Use Computer Use with an Agent
Assign a cloud desktop to an agent so it can interact with graphical applications. The agent takes screenshots, analyzes them, and performs mouse/keyboard actions in a loop.
Prerequisites
- You are signed in to the XpressAI Platform.
- You have a provisioned desktop in Ready status (see Provision a Cloud Desktop).
- You have a deployed agent.
Steps
- Navigate to the agent's profile page.
- Select the Desktop tab.
- Assign the provisioned desktop to the agent.
- Save the configuration.
How computer use works
When the agent is assigned a desktop, it gains access to the meeseeks_desktop tool. The agent uses a screenshot-action loop:
- The agent takes a screenshot of the desktop.

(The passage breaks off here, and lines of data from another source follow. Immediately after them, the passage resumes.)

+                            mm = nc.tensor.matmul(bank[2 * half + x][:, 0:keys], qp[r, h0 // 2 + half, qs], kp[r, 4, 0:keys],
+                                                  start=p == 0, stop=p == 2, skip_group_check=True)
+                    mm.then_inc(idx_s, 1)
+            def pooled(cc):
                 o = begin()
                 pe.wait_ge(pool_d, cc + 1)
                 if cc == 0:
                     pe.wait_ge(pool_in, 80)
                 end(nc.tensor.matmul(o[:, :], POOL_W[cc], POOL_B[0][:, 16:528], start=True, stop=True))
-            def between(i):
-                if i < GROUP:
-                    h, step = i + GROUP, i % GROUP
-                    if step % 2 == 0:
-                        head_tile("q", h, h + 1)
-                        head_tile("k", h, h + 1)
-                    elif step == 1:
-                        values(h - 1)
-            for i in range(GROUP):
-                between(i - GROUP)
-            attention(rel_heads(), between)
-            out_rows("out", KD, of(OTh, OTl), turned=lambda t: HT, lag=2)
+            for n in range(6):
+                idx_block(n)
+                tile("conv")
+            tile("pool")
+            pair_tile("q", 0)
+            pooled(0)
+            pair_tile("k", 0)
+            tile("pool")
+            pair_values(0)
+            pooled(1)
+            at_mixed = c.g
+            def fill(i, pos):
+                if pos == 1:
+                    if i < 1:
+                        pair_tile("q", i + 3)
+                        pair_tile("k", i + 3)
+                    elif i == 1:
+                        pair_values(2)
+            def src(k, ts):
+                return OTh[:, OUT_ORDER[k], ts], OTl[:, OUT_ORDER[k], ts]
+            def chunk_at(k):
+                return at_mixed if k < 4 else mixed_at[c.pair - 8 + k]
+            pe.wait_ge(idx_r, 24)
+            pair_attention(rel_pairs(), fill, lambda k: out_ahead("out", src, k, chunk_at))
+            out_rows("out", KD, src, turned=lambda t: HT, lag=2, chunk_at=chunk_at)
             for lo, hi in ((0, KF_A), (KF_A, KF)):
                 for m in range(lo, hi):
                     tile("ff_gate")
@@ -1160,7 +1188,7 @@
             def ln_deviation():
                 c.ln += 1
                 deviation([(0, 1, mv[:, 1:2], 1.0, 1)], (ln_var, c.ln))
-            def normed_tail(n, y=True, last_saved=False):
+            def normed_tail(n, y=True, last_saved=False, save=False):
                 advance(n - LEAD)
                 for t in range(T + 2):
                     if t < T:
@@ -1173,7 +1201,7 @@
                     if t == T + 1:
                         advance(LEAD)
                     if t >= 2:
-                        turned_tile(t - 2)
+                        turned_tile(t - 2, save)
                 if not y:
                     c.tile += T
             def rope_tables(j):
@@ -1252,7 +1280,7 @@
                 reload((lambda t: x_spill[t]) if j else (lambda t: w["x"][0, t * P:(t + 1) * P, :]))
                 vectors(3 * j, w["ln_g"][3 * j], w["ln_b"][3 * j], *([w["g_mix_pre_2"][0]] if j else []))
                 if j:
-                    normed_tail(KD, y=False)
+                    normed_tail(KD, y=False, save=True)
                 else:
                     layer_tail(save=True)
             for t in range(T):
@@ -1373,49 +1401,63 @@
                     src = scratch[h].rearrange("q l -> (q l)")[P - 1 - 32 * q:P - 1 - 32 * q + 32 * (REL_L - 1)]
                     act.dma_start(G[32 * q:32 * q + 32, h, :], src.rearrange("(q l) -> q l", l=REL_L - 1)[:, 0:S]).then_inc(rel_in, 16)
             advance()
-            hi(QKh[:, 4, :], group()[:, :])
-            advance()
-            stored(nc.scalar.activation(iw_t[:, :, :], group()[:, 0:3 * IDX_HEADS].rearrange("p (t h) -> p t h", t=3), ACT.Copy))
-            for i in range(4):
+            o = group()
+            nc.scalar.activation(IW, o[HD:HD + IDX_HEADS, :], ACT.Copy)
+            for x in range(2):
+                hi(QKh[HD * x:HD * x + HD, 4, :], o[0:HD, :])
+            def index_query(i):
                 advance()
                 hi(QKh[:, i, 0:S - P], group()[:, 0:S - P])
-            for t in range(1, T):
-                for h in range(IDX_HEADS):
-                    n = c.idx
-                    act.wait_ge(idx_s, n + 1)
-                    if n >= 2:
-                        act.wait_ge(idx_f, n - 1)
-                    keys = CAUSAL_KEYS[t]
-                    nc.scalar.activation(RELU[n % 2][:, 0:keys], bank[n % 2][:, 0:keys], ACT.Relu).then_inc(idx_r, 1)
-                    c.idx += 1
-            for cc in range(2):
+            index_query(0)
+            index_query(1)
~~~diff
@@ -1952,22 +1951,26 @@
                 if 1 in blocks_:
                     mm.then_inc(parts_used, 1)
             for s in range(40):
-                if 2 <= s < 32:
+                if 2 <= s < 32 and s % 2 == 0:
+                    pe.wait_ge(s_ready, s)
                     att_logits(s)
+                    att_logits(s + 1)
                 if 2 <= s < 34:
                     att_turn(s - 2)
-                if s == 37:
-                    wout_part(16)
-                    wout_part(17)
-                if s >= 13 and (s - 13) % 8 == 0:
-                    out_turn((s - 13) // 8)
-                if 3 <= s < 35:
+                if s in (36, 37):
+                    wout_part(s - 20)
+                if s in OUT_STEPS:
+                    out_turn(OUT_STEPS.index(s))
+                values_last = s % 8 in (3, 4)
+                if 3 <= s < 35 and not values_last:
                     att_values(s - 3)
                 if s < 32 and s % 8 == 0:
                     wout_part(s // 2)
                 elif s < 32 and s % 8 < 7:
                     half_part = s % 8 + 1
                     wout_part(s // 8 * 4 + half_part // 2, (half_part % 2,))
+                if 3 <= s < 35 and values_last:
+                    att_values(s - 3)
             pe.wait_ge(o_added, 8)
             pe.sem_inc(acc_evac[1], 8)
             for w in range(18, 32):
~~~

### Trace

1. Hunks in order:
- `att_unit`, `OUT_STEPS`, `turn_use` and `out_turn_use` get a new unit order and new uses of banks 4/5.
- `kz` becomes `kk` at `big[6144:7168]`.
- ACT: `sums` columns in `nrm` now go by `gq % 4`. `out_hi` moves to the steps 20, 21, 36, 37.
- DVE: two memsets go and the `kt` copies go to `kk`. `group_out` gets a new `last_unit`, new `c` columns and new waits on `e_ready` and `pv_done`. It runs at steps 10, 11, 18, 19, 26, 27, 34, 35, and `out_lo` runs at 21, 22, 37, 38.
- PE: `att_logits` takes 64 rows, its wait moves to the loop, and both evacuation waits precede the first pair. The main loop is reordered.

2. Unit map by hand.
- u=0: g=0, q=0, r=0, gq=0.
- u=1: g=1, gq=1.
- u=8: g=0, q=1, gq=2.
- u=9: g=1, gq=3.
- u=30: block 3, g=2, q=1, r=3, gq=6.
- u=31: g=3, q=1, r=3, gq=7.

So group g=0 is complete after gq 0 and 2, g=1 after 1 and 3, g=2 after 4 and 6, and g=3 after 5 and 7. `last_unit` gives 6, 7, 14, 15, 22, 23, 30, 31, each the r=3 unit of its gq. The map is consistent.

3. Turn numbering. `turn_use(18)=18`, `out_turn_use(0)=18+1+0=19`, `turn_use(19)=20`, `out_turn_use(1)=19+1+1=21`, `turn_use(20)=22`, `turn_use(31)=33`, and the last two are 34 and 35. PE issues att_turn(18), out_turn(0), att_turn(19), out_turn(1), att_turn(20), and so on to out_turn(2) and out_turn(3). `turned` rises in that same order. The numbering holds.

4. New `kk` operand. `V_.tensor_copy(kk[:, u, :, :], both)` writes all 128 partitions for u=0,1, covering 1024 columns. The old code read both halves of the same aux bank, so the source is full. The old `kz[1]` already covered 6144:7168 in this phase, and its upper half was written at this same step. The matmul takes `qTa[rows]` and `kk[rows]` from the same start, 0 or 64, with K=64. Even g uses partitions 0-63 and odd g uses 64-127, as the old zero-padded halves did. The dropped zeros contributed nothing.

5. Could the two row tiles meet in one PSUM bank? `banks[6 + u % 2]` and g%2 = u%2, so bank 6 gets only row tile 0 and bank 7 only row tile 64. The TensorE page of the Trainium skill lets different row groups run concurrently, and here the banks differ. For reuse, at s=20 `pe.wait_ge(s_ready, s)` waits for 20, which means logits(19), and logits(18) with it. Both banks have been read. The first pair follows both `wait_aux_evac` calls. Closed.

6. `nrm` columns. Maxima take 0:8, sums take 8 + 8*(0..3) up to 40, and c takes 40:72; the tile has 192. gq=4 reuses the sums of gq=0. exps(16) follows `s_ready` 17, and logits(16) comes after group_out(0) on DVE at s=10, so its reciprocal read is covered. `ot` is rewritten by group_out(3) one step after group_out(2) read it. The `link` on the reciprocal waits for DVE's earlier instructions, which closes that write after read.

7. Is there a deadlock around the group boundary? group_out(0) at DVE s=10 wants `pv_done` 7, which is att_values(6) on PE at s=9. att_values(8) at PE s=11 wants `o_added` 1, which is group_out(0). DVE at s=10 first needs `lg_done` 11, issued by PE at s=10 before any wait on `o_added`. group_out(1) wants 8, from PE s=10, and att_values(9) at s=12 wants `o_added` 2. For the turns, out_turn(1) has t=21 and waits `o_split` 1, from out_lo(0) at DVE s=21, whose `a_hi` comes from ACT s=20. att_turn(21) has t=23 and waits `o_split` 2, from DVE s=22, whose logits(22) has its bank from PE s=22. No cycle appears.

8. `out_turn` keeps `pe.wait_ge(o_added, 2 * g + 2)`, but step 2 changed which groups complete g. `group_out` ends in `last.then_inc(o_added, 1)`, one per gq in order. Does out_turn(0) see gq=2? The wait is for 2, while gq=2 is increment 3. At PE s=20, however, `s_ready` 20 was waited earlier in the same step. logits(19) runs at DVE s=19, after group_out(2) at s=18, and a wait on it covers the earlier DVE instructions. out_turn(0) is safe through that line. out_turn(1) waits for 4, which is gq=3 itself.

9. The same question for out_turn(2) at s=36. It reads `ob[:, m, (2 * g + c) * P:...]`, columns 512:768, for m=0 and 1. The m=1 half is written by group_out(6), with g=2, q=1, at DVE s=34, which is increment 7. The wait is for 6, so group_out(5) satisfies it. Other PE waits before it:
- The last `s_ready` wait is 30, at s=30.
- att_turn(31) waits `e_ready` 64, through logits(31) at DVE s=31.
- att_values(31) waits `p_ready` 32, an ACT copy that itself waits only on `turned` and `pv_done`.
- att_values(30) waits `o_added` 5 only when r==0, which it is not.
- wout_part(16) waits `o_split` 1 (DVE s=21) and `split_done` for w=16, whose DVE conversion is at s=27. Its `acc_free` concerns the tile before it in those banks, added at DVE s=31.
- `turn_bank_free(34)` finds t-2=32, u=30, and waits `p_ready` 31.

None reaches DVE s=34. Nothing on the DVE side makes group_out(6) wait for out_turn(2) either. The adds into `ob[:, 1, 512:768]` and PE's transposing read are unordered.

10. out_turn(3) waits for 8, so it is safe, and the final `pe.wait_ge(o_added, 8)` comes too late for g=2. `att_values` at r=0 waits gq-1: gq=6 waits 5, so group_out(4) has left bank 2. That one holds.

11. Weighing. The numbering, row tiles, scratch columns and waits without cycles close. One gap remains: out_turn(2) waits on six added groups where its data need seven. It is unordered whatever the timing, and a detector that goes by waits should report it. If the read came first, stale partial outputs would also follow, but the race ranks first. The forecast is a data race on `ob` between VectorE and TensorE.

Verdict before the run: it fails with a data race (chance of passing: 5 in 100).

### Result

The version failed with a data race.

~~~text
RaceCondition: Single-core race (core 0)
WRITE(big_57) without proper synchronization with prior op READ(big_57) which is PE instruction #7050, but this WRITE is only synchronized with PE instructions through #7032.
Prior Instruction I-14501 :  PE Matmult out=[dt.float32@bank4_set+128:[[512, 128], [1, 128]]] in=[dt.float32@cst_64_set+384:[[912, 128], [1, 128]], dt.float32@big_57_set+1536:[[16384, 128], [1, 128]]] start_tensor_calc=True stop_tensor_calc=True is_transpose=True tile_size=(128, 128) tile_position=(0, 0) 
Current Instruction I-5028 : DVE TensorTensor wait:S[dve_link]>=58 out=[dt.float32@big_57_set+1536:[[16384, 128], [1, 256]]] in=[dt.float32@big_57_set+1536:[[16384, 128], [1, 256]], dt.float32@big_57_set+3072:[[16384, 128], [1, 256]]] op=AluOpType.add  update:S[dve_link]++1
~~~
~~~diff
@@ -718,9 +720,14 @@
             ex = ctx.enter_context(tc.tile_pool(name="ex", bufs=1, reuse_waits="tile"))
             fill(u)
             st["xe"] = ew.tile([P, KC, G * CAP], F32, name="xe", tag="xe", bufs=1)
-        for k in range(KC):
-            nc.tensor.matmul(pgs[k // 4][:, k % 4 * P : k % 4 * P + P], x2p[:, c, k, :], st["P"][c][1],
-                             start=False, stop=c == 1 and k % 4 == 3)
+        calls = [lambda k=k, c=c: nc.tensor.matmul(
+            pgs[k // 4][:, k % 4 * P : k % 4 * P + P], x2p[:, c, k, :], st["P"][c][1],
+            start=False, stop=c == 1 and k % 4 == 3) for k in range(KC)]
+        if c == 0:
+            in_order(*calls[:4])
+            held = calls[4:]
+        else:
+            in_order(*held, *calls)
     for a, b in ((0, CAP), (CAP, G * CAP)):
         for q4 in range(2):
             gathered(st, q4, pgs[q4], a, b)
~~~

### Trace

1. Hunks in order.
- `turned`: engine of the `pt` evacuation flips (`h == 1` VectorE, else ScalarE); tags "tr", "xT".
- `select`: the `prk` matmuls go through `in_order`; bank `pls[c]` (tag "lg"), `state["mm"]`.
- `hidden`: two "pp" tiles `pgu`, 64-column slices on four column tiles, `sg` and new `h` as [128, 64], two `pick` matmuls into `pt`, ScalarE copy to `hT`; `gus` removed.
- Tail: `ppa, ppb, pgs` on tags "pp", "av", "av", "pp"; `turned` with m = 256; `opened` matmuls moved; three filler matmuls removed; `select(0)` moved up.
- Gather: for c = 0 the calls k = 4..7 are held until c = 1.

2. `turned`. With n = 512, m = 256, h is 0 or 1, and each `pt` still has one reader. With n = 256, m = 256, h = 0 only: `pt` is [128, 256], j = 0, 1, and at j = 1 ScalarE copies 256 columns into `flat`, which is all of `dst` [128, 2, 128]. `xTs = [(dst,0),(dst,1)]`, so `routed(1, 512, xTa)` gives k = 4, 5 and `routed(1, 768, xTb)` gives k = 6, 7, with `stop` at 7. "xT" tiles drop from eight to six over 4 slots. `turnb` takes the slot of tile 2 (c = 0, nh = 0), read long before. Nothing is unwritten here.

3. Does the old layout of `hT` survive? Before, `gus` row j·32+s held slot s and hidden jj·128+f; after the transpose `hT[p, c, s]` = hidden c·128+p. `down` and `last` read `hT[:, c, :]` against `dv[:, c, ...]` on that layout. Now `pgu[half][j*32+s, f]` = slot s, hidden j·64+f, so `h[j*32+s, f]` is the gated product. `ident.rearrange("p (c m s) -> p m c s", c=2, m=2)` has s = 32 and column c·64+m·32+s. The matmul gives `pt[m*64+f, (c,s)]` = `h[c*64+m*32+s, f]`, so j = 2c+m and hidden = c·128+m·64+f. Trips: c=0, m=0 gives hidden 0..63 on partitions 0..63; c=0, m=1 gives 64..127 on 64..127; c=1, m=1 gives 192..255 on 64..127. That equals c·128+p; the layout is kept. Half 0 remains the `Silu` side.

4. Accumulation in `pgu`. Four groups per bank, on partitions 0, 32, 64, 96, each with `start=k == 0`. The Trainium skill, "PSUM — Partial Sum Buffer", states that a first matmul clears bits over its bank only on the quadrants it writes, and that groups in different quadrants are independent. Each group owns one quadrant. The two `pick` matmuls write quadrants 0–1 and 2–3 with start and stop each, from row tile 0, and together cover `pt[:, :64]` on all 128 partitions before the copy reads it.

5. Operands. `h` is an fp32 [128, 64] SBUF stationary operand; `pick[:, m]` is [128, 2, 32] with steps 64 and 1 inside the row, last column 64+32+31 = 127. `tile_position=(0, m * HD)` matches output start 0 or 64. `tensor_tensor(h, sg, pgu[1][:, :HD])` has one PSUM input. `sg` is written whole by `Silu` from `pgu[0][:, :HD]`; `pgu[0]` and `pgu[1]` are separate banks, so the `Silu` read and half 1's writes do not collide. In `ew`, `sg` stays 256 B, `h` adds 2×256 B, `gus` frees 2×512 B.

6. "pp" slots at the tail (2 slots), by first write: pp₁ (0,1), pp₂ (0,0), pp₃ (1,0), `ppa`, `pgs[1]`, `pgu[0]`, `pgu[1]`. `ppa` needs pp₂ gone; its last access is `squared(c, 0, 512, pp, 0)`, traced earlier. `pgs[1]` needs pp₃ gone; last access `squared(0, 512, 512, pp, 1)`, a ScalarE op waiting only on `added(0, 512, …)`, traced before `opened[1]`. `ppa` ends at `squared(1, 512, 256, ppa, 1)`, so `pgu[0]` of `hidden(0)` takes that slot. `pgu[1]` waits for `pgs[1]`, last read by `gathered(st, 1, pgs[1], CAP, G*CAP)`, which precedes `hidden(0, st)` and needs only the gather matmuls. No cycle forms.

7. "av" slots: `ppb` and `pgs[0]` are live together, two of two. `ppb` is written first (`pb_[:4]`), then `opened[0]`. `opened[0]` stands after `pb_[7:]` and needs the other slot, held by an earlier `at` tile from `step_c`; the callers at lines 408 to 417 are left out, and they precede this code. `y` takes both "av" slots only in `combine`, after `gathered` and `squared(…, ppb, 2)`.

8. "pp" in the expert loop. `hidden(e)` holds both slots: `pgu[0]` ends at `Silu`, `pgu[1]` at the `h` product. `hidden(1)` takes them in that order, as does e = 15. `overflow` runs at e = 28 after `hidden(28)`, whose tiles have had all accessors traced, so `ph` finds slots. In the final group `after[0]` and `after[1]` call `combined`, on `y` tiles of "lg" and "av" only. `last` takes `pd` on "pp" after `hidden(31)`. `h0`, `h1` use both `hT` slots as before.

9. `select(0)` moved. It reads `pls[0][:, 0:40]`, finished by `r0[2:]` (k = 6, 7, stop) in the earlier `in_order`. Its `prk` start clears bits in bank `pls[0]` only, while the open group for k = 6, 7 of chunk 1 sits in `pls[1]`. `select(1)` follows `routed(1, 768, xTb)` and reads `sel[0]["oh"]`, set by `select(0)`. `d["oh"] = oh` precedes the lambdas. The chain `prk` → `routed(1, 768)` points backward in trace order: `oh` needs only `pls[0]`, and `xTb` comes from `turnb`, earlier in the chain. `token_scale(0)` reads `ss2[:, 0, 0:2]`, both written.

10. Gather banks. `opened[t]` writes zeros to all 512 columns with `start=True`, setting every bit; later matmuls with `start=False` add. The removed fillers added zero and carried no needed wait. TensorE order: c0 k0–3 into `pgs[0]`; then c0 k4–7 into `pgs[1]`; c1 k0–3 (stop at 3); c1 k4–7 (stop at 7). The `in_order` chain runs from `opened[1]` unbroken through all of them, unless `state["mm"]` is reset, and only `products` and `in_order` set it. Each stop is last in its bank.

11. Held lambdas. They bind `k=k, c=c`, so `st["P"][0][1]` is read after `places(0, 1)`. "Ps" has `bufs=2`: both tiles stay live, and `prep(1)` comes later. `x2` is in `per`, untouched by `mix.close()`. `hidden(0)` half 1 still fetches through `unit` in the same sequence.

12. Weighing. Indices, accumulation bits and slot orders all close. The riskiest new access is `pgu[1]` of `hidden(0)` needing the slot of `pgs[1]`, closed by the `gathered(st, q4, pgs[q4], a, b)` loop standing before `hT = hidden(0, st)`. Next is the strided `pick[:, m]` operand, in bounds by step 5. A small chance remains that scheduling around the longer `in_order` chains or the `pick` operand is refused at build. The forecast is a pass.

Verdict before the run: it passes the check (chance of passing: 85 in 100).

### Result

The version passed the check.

- It analyzes the screenshot to understand the current state.
- It performs an action (click, type, scroll, etc.).
- It takes another screenshot to verify the result.
- This loop repeats for up to 25 iterations per task.
tip
You can watch the agent interact with the desktop in real time by opening a VNC connection to the same desktop (see Connect via VNC).
Common use cases
- Filling out web forms.
- Interacting with legacy desktop software that has no API.
- Performing data entry across multiple applications.
- Taking screenshots for documentation or reporting.
warning
The 25-iteration limit prevents runaway loops. If the agent's task requires more steps, break it into smaller sub-tasks.
Verify
- The agent's Desktop tab shows the assigned desktop.
- Ask the agent to perform a desktop task (for example, "Open the browser and go to example.com").
- Watch via VNC to confirm the agent is interacting with the desktop.
- The agent reports the result of the task in the conversation.